On preview I have caught olentzero’s post, and I must disagree slightly. It is almost as if you are claining, as some do, that deafness is not a disability. Deafness may not be a “fault”, but it is a disability. The deaf are unable (dis-able if you will) to properly appreciate Beethoven, participate in accoustical discussions on how the ping! of an aluminum bat isn’t the same as the crack1 of a wooden one, hear the man behind them yell “look out!” before a piano falls out a second story window on to their head, or communicate as effortlessly in day to day life as the rest of us do. It is these limitations that caused the deaf culture to arise and bind so tightly to itself to begin with. Yes, they can live quality lives, but so can all disabled people, even those with mental retardation.

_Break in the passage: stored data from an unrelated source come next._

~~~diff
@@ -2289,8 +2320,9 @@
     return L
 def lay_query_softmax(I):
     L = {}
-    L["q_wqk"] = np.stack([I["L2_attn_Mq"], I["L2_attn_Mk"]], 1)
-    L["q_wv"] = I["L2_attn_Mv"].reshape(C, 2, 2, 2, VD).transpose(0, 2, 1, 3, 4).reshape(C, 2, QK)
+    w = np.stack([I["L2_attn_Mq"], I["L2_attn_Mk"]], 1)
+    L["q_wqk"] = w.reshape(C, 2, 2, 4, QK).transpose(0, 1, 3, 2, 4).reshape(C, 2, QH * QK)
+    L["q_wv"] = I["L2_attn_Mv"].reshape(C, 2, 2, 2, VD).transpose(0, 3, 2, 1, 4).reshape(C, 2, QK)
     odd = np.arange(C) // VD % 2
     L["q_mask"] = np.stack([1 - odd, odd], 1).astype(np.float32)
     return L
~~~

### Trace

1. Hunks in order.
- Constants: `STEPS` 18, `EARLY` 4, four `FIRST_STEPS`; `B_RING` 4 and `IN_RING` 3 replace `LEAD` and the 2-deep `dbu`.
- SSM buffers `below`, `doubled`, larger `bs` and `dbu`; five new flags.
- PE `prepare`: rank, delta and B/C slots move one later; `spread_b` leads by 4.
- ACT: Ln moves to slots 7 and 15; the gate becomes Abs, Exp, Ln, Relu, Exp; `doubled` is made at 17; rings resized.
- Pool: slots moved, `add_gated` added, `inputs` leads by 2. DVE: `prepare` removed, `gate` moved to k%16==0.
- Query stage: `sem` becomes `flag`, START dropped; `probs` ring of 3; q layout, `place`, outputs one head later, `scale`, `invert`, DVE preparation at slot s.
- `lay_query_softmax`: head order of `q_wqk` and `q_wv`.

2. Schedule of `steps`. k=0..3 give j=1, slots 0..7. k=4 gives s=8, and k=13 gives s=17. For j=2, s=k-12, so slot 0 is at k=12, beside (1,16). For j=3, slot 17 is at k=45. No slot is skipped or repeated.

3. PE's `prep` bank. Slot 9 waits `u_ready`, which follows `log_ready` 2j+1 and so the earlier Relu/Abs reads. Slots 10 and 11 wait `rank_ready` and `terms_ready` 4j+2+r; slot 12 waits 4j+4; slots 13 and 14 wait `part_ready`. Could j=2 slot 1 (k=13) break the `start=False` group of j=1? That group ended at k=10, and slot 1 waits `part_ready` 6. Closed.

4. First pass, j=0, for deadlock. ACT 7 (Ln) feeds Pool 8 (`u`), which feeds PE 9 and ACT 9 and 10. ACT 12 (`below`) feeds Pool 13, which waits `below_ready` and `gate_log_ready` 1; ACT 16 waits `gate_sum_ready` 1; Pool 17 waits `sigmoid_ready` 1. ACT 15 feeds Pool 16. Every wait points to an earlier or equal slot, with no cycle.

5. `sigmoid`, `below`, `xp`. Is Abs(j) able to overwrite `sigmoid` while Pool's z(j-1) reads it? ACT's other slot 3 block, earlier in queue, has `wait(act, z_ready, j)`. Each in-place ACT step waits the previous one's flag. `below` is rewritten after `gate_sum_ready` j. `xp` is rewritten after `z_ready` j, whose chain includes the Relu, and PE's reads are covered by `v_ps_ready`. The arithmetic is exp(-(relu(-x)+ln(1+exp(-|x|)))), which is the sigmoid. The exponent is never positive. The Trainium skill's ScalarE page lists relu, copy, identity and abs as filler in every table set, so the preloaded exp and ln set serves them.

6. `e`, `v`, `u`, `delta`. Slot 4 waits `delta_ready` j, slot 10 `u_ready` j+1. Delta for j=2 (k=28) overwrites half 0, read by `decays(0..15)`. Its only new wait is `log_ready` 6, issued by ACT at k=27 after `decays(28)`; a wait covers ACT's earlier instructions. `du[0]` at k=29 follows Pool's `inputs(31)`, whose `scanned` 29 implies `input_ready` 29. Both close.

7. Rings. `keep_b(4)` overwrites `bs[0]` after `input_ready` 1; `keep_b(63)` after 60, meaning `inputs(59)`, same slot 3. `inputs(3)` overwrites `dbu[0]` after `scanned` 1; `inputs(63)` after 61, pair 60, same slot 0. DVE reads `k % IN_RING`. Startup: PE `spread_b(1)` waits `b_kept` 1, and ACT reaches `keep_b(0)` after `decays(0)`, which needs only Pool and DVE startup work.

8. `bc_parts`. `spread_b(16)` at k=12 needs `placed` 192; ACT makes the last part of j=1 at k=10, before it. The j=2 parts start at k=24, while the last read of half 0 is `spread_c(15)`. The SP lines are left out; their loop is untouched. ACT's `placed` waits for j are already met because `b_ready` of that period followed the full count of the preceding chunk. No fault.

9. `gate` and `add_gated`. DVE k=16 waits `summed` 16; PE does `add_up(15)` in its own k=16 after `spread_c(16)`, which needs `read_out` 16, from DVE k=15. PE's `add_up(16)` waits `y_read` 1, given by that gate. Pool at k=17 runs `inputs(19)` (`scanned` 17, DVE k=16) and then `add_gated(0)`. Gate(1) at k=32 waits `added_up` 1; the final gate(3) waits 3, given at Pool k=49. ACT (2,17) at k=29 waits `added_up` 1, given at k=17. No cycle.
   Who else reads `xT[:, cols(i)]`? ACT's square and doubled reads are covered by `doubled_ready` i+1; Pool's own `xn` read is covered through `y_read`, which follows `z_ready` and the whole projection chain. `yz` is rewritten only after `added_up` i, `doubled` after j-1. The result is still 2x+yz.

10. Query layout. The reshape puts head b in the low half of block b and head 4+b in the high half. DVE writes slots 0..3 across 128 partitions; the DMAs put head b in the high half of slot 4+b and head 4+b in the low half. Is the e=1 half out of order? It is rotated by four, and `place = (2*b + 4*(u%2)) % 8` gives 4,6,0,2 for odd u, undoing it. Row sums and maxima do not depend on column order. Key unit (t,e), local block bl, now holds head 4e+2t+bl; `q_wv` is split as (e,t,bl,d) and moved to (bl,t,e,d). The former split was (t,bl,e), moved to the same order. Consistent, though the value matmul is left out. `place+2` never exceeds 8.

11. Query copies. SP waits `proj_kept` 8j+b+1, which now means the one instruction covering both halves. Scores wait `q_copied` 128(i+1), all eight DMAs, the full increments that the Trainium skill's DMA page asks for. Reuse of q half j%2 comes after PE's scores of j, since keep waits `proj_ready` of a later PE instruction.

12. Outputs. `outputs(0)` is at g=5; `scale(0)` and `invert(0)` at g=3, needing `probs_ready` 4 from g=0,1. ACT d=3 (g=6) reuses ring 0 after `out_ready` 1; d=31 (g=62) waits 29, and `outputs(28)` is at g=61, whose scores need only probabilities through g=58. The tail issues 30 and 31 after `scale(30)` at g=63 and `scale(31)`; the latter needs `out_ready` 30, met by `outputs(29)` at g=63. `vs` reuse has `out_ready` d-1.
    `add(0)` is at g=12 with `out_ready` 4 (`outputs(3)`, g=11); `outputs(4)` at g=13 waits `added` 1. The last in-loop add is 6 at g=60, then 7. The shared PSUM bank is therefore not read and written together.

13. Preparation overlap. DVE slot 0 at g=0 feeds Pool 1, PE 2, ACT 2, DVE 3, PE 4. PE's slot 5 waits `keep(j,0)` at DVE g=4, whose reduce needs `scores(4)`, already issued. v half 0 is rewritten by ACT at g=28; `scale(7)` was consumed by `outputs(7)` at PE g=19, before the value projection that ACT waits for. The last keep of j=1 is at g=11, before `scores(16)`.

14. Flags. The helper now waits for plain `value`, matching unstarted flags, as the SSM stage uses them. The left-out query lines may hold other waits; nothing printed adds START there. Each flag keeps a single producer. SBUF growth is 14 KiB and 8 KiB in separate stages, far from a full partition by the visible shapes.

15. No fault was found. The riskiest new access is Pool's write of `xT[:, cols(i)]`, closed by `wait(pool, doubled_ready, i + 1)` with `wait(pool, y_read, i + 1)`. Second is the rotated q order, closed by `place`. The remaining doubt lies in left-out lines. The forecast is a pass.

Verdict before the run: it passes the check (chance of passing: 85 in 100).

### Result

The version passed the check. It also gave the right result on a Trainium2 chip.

Utterly frightening story. I’m 23 & disabled since birth - I have a neural tube defect, Spina Bifida. Am I happy with who I am, the person I am? Yeah, generally. If I had my druthers, would I choose to remain a paraplegic? Hell no, it sucks. Most people can walk unimpeded, just as most can hear/see/etc. unimpeded. We who are seriously impeded are often at a disadvantage living in the global community. That’s why I was so horribly upset when I learned a cousin was born with Down Syndrome. That’s why I refuse to call deafness, paraplegia, blindness, etc. anything other than what it is; a DISability. A serious impediment. Can disabled people adapt to an able-bodied world to become happy, productive people? Of course we can! Is a disability a huge obstacle to living in a non-disabled world? Yeah, it can be & often is. I wouldn’t wish a disability on anyone. Even if I were to live in a tightly-knit community of paraplegics, I’d still have to deal with the outside world on some level, as I imagine Jehanne will. I think that in purposely trying for a kid with a disability, you’re limiting that kid’s choices in so many vital ways; academic choices, romantic choices, entertainment choices, transportation choices, career/job choices, ad nauseum. Ugh. Scary.